The vast majority of all-electric vehicle (EV) models will not be eligible for tax credits of up to $7,500, according to federal rules that come into effect on April 18, which could have a dampening impact on potential car buyers looking to go electric.
Many of the vehicles that do not qualify for credits are manufactured outside of North America, which disqualifies them automatically.
At least 40 percent of the value of battery minerals should be mined, processed, or recycled in the United States or in nations with which America has trade deals. This requirement jumps 10 percent each year until it hits 80 percent in 2027.
At least 50 percent of the value of battery parts should be assembled or manufactured in North America. This number jumps to 60 percent in 2024 and 2025. In the subsequent years, the number rises by 10 percent each year until it hits 100 percent in 2029.
Meanwhile, companies are setting up battery and assembly plants in the region in hopes of getting their vehicles eligible for the benefits.
Electric vehicle models of four brands qualify for tax credits: Tesla, Ford, Chevrolet, and Cadillac.
Tesla’s Model 3 Performance, Model Y All-Wheel Drive, Model Y Long Range All-Wheel Drive, and Model Y Performance are qualified for a tax credit of $7,500, while Tesla Model 3 Standard Range Rear Wheel Drive only gets a tax credit of $3,750.

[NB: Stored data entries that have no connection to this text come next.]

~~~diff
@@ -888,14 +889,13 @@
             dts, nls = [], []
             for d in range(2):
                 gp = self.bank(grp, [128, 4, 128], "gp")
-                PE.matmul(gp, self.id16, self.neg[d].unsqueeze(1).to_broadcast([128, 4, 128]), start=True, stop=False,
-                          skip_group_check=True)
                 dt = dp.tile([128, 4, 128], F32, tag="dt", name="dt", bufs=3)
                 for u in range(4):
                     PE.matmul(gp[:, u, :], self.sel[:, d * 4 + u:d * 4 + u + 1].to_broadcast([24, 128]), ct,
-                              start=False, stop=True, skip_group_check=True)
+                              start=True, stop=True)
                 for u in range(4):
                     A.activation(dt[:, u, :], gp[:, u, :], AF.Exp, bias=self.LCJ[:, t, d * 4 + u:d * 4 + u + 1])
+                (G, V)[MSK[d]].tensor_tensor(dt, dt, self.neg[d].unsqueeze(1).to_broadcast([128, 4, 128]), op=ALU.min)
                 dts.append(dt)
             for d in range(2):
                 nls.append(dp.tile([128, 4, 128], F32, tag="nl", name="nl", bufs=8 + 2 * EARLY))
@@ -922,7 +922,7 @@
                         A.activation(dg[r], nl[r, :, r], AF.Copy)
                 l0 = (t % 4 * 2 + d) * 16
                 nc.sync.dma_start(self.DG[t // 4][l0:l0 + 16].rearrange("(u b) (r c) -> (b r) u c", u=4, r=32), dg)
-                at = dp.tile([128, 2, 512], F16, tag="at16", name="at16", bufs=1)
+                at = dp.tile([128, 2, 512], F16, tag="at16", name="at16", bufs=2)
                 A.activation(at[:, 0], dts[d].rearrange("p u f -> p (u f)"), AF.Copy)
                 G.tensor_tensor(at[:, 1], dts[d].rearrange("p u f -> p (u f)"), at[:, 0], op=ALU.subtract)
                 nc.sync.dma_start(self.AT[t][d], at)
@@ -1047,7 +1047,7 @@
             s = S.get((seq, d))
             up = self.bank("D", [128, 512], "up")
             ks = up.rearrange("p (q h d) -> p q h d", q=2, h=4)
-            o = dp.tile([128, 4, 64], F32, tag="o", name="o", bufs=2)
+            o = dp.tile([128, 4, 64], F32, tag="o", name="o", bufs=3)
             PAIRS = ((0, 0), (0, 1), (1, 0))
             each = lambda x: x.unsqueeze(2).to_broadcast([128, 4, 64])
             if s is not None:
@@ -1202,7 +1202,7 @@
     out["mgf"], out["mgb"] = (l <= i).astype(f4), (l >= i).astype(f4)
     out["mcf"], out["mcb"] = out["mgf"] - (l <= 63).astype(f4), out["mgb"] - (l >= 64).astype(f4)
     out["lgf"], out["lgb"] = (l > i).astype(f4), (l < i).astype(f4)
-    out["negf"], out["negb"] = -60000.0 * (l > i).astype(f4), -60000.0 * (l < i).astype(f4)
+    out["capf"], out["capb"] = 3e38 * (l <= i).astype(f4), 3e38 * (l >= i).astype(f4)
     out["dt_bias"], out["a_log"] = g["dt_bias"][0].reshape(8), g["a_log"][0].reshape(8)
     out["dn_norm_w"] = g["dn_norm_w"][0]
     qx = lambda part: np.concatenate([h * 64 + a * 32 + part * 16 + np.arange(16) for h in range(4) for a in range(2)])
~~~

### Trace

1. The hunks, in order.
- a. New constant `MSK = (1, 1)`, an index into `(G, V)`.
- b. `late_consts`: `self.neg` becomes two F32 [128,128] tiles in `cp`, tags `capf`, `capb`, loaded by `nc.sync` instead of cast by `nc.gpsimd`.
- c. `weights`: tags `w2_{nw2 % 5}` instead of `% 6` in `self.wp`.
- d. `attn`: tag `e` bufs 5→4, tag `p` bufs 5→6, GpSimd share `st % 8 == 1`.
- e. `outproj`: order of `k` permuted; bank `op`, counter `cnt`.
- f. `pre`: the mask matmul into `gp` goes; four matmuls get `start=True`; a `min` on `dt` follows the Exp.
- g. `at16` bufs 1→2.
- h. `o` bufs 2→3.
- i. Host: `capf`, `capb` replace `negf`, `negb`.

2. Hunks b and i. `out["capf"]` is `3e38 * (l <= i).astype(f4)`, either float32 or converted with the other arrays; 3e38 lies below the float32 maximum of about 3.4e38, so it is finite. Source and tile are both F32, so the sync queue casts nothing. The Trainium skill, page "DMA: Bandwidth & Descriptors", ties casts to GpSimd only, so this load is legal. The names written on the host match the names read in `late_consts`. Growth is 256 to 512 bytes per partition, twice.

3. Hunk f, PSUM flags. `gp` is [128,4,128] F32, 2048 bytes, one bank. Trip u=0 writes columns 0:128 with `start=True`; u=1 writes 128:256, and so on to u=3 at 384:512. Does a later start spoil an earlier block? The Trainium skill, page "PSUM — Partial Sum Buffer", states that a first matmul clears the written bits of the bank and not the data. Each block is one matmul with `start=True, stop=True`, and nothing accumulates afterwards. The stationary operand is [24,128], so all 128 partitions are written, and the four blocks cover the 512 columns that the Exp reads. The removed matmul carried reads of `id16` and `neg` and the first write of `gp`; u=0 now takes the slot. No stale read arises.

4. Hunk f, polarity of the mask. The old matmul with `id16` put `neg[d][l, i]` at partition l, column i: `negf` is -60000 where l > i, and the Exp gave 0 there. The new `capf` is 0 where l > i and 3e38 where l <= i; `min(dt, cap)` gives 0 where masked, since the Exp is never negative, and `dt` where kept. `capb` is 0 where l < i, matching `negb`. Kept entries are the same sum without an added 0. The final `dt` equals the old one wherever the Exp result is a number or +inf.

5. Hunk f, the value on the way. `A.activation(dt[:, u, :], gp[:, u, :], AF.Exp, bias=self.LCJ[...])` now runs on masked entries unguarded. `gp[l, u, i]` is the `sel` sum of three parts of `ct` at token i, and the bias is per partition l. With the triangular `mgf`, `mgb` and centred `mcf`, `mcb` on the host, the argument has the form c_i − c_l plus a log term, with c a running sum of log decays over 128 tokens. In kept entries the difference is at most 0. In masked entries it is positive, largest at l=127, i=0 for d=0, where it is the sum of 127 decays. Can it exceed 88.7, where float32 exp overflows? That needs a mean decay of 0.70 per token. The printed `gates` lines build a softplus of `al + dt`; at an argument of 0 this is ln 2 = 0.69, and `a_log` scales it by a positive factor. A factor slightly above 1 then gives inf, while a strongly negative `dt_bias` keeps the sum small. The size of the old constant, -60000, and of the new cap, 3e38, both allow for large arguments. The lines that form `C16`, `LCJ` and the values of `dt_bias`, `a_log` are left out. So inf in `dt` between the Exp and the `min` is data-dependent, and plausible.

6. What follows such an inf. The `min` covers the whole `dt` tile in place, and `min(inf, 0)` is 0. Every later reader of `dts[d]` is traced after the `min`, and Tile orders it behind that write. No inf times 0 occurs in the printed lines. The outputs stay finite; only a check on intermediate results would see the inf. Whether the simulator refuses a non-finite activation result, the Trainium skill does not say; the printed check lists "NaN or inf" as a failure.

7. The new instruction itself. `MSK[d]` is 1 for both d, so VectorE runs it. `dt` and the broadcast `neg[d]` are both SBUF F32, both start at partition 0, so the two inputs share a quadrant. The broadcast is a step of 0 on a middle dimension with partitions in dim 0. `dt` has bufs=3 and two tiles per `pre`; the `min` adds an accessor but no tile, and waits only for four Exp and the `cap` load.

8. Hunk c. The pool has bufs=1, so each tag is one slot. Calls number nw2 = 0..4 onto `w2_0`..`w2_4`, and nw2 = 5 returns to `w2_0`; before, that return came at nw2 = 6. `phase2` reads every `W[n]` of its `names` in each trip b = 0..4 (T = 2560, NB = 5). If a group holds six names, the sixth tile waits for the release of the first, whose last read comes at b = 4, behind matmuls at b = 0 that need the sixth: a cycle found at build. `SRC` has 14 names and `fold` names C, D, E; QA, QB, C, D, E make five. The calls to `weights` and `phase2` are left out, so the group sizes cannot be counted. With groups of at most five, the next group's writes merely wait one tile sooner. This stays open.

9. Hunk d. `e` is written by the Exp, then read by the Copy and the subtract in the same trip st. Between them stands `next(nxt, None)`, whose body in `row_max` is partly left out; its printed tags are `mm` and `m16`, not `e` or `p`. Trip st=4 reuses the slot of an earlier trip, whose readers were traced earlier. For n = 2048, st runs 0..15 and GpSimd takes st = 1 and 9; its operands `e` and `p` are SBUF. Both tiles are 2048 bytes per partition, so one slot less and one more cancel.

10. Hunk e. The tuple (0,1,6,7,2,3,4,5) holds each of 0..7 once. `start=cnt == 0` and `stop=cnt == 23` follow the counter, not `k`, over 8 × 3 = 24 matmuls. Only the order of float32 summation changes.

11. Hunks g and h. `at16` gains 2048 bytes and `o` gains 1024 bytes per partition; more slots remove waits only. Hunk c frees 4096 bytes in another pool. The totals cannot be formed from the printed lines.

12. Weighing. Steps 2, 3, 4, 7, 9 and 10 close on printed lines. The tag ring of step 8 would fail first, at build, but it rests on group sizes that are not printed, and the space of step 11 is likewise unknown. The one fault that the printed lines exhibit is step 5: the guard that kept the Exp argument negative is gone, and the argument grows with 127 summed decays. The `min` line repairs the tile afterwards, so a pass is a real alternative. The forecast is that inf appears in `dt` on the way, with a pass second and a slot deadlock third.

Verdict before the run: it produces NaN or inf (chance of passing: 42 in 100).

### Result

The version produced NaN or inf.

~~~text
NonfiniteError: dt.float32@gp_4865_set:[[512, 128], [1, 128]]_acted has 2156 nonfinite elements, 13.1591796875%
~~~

Ford’s F-150 Lightning Extended Range Battery and F-150 Lightning Standard Range Battery both get $7,500 in credits. The company’s three other models in the list—E-Transit, Mustang Mach-E Extended Range Battery, and Mustang Mach-E Standard Range Battery—each get a $3,750 tax credit.
Five EV models from Chevrolet are eligible for $7,500 in credits: Blazer, Bolt, Bolt EUV, Equinox, and Silverado. Cadillac’s LYRIQ is eligible for a credit of $7,500 as well. All 16 models are assembled in America, with their model years ranging from 2022 to 2024.
Qualifying Criteria
The tax credits are available to both individuals and businesses, and to qualify, the EV must be purchased for own use, not for resale. The vehicles should also primarily be used in the United States.For individuals, the tax credit comes with an income limit. The modified adjusted gross income should not exceed $300,000 for married couples filing jointly, $225,000 for heads of households, and $150,000 for all other filers.
The vehicle should be new, meaning that it hasn’t been previously purchased, registered, titled, or used for any purpose. The EV needs to have a battery capacity of minimum 7-kilowatt hours and a gross vehicle weight of less than 14,000 pounds.
In addition, the manufacturer’s suggested retail price (MSRP) for EV vans, sport utility vehicles, and pickups cannot exceed $80,000. For other EV vehicles, the MSRP cannot exceed $55,000.
Blocking Benefits to Chinese Firms
Meanwhile, Sen. Marco Rubio (R-Fla.) introduced a bill last month seeking to block U.S. subsidies to Chinese battery firms.The bill, called “Restricting Electric Vehicle Outlays from Kleptomaniac Enemies (REVOKE) Act of 2023,” seeks to “significantly restrict the eligibility of IRA tax credits and prevent Chinese companies from benefiting.”
“Hard-working Americans should not be forced to subsidize Chinese companies that make batteries for electric vehicles that cost more than most people make in a year,” Rubio said.